Because paragonimiasis looks a lot like several other, more common, medical problems, a lot of money has been spent on unnecessary treatments: rounds of steroids, repeated draining of the lungs, the aforementioned gall-bladder removal. One patient had been misdiagnosed with lymphoma and was about to start chemotherapy.

Weil's lab is working on developing a test for paragonimiasis similar to the CDC version, except that it will detect antibodies or DNA from Paragonimus kellicotti instead of westermani. But the doctors think it would be preferable to keep people from getting infected in the first place, or at the very least let their colleagues around the state know what to look for.

"We don't want to have patients having unnecessary surgery," says Lane. "It's expensive, and they don't do well. It's not the best medicine."

To that end, last summer the Missouri Department of Health and Senior Services issued a physicians' advisory and started hanging posters in stores that sell equipment for float trips that read "Do NOT eat raw crayfish." (In the .gif version saved on Weil's office computer, he's added the phrase "you idiot.")
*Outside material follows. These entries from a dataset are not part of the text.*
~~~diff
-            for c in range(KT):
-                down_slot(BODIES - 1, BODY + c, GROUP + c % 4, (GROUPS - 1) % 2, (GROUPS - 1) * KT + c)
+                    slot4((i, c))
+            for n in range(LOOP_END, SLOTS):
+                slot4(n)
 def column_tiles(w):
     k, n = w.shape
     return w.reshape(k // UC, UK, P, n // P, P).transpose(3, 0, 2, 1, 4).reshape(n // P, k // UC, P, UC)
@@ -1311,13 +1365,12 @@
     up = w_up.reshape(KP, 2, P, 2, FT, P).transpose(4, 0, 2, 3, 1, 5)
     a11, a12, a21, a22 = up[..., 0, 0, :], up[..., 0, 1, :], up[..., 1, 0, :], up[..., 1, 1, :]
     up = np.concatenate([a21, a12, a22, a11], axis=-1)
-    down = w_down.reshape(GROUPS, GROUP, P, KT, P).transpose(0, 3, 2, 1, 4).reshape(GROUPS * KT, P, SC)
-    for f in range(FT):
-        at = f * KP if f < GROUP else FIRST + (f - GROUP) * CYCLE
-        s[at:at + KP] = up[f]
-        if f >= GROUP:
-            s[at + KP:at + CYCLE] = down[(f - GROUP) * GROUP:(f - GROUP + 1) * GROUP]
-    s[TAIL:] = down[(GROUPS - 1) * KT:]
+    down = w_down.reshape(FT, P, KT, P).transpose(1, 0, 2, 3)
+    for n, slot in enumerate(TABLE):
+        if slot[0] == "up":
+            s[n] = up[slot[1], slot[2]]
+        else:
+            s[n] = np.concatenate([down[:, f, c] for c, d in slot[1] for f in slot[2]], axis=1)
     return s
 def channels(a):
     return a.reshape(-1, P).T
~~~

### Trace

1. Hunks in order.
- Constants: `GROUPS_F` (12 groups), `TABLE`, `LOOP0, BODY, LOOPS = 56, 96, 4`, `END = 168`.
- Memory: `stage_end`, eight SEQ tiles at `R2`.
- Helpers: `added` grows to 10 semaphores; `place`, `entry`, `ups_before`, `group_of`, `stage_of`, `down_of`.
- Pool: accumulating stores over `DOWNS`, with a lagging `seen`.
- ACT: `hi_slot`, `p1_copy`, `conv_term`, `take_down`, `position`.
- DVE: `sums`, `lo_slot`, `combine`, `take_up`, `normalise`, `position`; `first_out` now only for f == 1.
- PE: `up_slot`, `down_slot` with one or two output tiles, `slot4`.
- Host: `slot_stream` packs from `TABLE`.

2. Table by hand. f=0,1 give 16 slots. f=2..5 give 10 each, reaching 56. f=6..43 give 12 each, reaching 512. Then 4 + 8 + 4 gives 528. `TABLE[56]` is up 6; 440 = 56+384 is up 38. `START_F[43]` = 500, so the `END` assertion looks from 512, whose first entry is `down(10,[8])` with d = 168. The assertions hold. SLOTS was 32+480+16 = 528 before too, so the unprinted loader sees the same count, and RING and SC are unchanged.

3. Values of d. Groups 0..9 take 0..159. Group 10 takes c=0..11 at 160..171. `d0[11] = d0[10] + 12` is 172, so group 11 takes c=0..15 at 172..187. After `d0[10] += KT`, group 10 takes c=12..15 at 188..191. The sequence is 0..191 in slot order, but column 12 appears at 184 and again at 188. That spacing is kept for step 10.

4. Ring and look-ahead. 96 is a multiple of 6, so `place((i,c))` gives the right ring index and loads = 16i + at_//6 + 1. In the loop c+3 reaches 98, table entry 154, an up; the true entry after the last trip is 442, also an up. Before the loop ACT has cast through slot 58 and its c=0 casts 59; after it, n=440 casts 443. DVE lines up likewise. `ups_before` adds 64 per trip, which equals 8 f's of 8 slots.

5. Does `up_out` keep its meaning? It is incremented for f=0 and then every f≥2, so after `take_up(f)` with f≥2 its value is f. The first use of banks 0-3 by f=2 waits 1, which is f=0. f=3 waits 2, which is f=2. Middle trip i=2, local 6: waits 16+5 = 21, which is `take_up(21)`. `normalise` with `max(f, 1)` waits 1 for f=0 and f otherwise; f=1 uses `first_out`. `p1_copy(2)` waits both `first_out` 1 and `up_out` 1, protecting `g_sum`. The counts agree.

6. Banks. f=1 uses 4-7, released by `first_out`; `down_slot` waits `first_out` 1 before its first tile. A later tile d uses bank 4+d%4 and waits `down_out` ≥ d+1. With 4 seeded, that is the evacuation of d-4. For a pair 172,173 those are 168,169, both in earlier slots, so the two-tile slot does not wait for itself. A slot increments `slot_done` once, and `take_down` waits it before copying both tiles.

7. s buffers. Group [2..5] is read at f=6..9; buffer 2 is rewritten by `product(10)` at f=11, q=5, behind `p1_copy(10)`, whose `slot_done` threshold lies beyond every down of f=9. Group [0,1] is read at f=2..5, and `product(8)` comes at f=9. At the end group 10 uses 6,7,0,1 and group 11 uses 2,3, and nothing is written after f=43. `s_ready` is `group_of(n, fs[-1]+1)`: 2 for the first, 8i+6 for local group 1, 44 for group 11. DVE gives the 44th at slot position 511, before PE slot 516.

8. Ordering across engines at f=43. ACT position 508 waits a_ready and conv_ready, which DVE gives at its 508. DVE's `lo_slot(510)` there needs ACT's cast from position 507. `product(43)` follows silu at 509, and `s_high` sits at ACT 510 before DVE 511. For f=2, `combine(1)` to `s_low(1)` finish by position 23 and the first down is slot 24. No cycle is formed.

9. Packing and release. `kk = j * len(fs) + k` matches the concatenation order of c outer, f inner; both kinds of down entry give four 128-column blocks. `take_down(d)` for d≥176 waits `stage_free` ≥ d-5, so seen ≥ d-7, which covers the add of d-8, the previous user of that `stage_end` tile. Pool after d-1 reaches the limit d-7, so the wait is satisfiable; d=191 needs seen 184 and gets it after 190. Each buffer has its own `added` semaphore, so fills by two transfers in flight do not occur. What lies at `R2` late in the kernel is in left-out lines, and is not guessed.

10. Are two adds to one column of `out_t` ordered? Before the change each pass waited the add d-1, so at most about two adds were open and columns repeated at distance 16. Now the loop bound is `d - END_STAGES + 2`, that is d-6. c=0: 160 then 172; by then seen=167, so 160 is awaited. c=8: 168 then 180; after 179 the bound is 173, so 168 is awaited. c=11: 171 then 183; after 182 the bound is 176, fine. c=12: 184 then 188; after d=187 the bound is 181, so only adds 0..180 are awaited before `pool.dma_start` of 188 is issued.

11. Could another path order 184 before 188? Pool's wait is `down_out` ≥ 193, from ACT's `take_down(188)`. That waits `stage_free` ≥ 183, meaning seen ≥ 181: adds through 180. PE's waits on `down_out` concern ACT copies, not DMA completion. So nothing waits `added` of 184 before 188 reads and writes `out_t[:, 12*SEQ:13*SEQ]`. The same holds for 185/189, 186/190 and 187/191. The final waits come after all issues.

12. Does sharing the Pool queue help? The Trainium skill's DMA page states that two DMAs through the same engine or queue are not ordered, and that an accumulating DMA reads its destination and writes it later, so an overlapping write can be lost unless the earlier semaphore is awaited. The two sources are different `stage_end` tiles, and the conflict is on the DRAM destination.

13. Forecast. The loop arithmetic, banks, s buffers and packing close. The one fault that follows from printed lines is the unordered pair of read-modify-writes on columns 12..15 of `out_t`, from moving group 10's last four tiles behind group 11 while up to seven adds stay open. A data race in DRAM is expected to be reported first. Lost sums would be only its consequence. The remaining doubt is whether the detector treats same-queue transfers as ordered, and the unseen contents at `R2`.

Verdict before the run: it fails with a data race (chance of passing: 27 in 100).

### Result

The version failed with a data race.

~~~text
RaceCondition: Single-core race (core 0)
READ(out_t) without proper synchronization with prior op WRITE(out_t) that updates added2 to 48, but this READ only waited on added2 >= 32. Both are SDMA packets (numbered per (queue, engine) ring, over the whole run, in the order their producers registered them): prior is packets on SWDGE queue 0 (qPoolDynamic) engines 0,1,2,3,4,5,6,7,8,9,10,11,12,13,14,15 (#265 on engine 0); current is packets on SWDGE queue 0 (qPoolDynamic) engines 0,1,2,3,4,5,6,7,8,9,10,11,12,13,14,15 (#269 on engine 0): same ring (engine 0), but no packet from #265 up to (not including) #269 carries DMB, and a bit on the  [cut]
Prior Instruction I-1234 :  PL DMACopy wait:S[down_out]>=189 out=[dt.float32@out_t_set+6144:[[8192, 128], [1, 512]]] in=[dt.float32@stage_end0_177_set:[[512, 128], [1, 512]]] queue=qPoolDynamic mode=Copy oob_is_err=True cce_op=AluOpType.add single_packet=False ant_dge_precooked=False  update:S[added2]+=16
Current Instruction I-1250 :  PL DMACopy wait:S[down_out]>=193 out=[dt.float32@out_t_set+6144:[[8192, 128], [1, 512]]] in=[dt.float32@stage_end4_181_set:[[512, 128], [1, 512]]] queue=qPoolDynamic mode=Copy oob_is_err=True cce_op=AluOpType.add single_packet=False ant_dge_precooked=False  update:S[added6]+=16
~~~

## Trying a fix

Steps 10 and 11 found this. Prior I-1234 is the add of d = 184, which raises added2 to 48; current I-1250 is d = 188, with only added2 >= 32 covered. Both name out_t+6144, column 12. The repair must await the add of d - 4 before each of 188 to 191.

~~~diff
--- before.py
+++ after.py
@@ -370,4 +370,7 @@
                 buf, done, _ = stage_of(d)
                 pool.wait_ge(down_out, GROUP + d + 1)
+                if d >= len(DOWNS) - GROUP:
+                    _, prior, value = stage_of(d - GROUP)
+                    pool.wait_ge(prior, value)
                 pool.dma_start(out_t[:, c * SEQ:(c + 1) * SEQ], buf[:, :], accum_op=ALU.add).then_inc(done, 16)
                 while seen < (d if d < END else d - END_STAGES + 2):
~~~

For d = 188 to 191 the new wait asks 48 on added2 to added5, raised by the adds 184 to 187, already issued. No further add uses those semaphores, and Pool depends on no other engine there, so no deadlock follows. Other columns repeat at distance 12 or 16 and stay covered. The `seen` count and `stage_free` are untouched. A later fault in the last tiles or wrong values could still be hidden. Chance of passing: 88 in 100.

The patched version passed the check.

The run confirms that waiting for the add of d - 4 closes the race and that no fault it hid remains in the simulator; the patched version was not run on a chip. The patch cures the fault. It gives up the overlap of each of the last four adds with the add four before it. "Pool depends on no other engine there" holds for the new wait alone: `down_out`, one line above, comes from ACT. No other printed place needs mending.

[Editor's Note: A correction ran concerning this section; please see end of article.]

Lane and Weil haven't seen any cases this year (though they did hear of one at the St. Louis VA Medical Center in the spring), but it's still early. "In prior years," Weil says, "people who were infected over Memorial Day or the Fourth of July start showing symptoms in August or September."

The whole phenomenon still puzzles him. "You've got to be nuts to eat a raw crawfish." He walks over to the fish tank in his lab that holds a single live specimen. "Look! They've got pinchers!" He shakes his head. "If you want to eat something, eat a tadpole. It's soft, and it's not infectious."

Correction published 7/15/11: In the original version of this story, we we laid out an incorrect chain of events that led to doctors' diagnosis of Adam Brewer's parasitic infection. The nurse's son who was diagnosed with lymphoma was a different patient, not Brewer.